La idea de ver a aquel patán arrogante elevado al puesto más alto como servidor de Ranthas me repugnaba. Incluso si hubiese estado de acuerdo con sus ideas, no habría lugar para mí en el Dominio, estando a la cabeza personas como Midian y Lachazzar.
— Sabemos que deseaba una cruzada —dijo Palatina mientras jugueteaba con una copa— Desde que frustramos sus planes se vio forzado a golpear el Archipiélago de otro modo, y la Inquisición es la mejor respuesta. Al menos para él —añadió tras un instante, observando la mirada de Ravenna.
Yo no podía imaginar siquiera todo lo que había vivido Ravenna: ver cómo su patria era abatida sistemáticamente por los sacri, que la dominaban desde la cruzada del Archipiélago, cerca de un cuarto de siglo atrás. Ella había nacido un par de años más tarde y jamás había conocido una Qalathar libre. Había heredado el título de faraona de su abuelo, que fue quemado en la hoguera durante la cruzada. Pero ese título no era para ella más que un recuerdo vacío y doloroso de todo cuanto se había perdido. En mi interior sentía compasión por ella. Ser heredero ya era de por sí algo bastante malo, según infería de mis propias experiencias, sin el hecho añadido de cargar sobre los hombros la agonía sufrida por Qalathar.

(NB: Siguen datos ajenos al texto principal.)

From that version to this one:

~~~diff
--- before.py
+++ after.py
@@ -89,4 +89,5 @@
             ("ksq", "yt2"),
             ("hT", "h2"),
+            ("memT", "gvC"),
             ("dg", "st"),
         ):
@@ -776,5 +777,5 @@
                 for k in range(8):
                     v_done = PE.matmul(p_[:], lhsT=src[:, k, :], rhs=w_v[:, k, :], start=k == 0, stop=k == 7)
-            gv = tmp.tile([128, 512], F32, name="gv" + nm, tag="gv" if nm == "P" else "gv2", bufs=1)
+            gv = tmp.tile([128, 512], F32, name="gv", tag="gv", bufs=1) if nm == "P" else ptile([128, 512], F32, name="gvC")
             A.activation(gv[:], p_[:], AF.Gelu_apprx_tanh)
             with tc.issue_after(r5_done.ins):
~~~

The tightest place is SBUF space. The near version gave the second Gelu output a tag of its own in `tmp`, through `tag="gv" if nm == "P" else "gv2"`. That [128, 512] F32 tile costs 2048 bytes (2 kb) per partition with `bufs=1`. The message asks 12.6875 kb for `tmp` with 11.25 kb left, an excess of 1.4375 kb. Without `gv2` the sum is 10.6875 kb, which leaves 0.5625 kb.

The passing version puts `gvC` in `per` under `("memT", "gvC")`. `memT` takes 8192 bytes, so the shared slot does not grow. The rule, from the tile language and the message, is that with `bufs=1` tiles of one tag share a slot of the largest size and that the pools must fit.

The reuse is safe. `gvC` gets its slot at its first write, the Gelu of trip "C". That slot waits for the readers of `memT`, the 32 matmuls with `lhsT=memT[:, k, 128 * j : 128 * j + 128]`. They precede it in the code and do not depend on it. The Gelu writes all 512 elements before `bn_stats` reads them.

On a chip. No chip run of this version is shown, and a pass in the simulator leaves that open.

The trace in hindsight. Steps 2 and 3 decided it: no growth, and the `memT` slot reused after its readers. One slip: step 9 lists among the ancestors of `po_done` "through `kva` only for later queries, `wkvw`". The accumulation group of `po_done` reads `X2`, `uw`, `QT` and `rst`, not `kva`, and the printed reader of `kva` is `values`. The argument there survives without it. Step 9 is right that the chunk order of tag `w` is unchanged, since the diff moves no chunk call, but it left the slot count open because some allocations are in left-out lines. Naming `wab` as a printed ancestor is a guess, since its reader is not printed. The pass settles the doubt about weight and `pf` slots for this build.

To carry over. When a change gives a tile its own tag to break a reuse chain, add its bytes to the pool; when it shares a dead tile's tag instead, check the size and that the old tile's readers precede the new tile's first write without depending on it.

— Estamos en condiciones de ayudar —aseguró mi padre fijando los ojos en Oltan— Si logramos establecer de común acuerdo una ruta para las armas que evite el paso por Taneth y se dirija directamente al Archipiélago, podemos intentar facilitarle la huida a la gente durante la ruta de regreso.

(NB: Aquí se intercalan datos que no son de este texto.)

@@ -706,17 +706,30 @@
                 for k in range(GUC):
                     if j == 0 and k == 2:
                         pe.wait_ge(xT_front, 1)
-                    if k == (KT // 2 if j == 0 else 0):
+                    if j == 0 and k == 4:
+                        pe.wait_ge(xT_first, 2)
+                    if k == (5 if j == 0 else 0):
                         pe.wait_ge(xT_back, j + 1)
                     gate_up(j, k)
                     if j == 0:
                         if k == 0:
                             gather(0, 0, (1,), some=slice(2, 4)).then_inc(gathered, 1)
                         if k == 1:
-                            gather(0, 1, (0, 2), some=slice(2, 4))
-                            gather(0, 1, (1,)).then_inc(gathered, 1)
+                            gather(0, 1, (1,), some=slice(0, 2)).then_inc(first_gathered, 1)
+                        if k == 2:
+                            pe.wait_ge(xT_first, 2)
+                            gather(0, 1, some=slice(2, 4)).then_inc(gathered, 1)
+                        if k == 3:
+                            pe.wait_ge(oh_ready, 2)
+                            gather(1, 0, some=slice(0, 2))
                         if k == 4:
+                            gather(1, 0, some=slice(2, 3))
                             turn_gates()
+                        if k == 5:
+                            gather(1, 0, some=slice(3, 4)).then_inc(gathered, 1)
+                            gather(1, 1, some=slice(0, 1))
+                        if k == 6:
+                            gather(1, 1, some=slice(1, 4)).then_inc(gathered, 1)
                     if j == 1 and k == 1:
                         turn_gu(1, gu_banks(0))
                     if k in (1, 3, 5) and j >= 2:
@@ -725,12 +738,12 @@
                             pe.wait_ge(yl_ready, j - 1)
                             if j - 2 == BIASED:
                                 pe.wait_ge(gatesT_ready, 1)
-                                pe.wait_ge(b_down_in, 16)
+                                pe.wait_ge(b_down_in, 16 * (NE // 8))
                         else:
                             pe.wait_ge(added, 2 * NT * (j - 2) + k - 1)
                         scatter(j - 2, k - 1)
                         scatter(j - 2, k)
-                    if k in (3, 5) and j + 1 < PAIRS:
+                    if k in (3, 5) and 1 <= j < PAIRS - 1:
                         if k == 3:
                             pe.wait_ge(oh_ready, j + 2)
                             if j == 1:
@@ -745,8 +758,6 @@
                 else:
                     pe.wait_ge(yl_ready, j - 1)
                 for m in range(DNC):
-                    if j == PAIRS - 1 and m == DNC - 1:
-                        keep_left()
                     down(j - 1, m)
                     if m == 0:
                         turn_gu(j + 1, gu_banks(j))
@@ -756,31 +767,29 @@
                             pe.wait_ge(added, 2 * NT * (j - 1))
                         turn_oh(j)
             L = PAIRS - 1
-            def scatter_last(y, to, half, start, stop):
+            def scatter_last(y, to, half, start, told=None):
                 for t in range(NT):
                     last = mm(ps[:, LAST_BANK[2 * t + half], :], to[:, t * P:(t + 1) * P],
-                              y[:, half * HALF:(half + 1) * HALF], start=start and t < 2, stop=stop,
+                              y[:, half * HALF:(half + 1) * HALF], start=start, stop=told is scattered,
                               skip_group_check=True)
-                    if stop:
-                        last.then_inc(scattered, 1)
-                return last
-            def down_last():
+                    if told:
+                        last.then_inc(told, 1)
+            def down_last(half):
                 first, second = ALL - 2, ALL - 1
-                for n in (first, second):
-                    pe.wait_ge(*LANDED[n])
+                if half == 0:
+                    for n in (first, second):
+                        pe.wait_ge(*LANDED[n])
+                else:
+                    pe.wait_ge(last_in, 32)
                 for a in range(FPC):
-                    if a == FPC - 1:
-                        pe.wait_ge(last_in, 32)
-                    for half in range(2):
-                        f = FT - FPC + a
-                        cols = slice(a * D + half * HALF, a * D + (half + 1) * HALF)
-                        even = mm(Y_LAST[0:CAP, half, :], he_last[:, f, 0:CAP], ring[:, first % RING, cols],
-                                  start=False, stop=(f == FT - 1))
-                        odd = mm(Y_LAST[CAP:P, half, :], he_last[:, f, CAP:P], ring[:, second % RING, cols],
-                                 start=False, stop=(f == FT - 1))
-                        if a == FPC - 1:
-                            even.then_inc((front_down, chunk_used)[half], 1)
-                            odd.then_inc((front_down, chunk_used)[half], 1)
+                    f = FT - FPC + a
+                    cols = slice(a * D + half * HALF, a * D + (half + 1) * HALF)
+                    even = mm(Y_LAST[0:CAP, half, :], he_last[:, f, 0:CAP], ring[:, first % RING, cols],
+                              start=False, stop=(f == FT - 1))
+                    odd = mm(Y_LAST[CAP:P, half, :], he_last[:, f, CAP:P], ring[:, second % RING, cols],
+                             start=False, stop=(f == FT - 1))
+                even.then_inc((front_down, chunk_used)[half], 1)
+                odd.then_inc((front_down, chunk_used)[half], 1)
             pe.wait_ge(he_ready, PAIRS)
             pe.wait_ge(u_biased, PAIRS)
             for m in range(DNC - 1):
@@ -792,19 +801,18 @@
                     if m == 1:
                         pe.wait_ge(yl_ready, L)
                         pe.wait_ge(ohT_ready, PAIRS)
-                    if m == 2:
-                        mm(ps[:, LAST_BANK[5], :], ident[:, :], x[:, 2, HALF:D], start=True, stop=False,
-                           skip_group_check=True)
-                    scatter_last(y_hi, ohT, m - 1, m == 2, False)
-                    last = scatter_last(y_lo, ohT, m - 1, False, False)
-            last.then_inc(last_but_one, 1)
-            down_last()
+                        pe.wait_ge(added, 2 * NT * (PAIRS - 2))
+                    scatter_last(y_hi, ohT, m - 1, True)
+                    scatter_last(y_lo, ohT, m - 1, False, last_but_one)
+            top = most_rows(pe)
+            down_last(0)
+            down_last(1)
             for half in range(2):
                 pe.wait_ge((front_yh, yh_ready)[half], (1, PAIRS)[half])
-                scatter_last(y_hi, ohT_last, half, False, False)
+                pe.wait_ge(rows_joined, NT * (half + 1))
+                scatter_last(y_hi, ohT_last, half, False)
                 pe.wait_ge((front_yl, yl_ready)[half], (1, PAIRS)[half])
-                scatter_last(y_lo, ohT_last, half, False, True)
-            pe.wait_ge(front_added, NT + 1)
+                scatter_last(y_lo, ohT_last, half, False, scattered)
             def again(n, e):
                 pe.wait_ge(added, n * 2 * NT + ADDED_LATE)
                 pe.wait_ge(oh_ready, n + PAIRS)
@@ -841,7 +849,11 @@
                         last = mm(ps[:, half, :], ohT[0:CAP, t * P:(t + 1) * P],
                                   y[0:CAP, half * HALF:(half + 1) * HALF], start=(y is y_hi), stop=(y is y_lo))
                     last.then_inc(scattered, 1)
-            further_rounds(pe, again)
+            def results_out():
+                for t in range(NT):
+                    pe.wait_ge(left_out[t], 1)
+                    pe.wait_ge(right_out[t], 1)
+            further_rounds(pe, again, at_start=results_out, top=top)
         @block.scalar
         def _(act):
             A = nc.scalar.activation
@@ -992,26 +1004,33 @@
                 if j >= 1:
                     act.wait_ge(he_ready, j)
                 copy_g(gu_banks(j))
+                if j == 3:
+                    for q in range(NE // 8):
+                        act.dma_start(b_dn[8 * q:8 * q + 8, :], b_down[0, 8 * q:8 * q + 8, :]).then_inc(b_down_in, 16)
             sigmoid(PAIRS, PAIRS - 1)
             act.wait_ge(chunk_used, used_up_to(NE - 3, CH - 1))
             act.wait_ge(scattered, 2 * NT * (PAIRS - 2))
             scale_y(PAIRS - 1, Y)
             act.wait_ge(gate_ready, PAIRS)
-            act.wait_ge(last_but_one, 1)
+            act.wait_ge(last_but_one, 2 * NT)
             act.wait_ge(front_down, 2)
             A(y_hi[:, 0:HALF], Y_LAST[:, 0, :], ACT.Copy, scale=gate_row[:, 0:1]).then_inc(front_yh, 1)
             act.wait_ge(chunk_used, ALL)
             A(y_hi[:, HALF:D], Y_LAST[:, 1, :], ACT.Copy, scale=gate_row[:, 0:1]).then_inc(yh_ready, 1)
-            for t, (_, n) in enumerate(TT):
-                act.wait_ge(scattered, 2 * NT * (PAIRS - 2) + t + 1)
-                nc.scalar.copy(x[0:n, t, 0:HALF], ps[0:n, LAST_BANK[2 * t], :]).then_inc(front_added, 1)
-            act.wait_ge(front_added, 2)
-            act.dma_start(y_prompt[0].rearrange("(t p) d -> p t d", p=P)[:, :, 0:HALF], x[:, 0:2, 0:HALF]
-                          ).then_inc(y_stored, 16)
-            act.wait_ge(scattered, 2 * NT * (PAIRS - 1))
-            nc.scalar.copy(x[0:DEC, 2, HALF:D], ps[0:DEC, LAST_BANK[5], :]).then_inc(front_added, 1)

El heredero de Canadrath pareció dudar.
— Las grandes familias deben tener cuidado de no hacer contrabando —comenzó a explicar, pero Courtiéres lo interrumpió.
— Si todos a los que quieres venderles armas están encerrados en las prisiones del Dominio, nadie te pagará. Contando con una resistencia organizada fuera, podrías tener una oportunidad.
— Supongo que así es —admitió Oltan, todavía inseguro— Si fuésemos descubiertos, sin embargo, quedaría arruinada nuestra reputación. Es ilegal importar armas a Qalathar, bajo pena de excomunión, por lo que deberemos encontrar un tercer país hacia el cual embarcar las armas. Con todo, creo que el primer paso es hacerle una propuesta a lord Barca.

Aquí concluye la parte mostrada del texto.